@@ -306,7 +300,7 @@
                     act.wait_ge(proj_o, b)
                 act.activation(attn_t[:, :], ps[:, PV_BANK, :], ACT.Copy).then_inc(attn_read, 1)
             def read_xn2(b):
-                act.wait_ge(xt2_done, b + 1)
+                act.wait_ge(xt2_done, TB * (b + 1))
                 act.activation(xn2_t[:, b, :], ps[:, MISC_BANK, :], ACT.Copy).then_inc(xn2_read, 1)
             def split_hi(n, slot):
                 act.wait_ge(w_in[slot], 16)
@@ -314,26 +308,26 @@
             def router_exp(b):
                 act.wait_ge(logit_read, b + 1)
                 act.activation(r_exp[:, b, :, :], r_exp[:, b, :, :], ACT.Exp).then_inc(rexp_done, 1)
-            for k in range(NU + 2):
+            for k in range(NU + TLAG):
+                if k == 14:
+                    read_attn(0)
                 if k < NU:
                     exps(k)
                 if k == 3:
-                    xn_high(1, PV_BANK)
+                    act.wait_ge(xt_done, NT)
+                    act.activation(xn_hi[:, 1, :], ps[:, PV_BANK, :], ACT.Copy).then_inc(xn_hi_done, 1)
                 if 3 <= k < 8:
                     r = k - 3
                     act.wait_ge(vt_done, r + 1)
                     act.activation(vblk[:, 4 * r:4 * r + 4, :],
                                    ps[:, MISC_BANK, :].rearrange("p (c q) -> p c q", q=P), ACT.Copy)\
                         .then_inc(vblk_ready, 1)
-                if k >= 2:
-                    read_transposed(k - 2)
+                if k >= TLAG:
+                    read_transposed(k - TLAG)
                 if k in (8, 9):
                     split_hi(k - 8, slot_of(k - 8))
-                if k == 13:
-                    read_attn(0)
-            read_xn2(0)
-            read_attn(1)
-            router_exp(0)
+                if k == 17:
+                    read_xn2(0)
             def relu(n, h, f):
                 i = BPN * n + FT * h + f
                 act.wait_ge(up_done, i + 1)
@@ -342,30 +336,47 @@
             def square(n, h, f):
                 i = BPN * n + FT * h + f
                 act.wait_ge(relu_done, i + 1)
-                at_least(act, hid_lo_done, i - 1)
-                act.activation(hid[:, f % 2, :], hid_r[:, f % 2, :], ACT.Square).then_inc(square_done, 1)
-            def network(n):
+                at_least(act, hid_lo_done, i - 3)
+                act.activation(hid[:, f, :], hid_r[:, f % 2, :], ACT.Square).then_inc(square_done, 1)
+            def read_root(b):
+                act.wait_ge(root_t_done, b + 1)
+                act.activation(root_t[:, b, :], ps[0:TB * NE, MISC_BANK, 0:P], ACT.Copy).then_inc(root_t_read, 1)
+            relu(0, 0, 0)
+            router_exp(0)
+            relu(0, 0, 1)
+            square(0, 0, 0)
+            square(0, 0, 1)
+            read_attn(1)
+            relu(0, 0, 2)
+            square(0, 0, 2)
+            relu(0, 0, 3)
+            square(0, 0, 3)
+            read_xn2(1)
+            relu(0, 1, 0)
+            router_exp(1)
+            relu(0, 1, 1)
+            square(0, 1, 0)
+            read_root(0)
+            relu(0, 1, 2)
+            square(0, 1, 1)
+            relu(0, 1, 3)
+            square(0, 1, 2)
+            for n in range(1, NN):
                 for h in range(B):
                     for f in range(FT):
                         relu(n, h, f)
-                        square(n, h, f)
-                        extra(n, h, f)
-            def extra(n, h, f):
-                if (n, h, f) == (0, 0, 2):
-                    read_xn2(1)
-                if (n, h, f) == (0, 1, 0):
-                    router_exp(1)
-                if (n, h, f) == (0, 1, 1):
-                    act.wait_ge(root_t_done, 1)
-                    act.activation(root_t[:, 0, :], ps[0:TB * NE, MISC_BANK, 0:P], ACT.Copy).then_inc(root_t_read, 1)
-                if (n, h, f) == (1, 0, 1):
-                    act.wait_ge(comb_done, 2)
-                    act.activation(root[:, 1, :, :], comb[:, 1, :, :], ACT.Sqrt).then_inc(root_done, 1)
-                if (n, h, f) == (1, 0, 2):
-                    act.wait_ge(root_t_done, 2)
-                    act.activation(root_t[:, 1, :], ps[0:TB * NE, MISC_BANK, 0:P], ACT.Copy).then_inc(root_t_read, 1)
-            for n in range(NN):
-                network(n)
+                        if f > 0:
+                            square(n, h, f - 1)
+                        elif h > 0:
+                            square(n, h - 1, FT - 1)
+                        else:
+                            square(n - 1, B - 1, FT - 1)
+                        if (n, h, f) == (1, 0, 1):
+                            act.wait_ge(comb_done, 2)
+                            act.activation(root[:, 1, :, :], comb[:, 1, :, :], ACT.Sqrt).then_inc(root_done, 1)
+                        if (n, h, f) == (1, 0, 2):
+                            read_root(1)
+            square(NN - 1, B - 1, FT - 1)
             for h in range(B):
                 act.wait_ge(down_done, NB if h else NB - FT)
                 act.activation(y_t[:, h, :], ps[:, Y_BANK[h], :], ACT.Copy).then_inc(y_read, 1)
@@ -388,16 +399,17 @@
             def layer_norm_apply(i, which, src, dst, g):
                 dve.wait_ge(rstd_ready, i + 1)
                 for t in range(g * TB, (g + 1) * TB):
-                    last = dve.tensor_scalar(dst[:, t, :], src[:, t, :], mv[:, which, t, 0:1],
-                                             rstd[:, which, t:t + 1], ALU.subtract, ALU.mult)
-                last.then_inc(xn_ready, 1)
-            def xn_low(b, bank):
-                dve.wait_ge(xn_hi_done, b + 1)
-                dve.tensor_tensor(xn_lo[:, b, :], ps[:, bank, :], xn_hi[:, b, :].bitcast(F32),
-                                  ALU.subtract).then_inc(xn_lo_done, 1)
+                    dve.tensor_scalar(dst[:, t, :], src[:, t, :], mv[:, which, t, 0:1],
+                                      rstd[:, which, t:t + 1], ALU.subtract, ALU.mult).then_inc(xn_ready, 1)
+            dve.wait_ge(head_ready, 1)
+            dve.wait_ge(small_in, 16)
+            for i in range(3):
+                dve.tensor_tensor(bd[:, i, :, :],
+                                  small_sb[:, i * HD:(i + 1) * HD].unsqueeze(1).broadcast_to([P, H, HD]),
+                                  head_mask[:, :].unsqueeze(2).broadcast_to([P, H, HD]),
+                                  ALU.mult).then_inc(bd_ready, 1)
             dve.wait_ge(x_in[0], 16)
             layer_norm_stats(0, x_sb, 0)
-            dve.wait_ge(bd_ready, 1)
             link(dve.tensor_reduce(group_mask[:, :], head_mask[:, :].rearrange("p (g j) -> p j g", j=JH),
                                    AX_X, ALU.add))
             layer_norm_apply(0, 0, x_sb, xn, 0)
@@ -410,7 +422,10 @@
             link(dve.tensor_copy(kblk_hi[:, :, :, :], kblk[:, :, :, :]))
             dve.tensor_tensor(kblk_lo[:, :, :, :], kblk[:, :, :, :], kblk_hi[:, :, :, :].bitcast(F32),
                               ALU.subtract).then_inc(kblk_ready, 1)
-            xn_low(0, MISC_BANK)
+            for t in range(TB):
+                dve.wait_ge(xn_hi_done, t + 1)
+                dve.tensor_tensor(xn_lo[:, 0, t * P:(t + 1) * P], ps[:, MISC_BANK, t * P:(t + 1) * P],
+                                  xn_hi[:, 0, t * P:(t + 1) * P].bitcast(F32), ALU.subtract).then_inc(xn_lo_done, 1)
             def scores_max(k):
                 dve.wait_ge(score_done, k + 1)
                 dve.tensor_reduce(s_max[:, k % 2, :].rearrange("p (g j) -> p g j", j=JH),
★ ★ ★
Exercise instructions:
For the string "link", find every line of the material that contains it, and copy each one.

Output below:
             link(dve.tensor_reduce(group_mask[:, :], head_mask[:, :].rearrange("p (g j) -> p j g", j=JH),
             link(dve.tensor_copy(kblk_hi[:, :, :, :], kblk[:, :, :, :]))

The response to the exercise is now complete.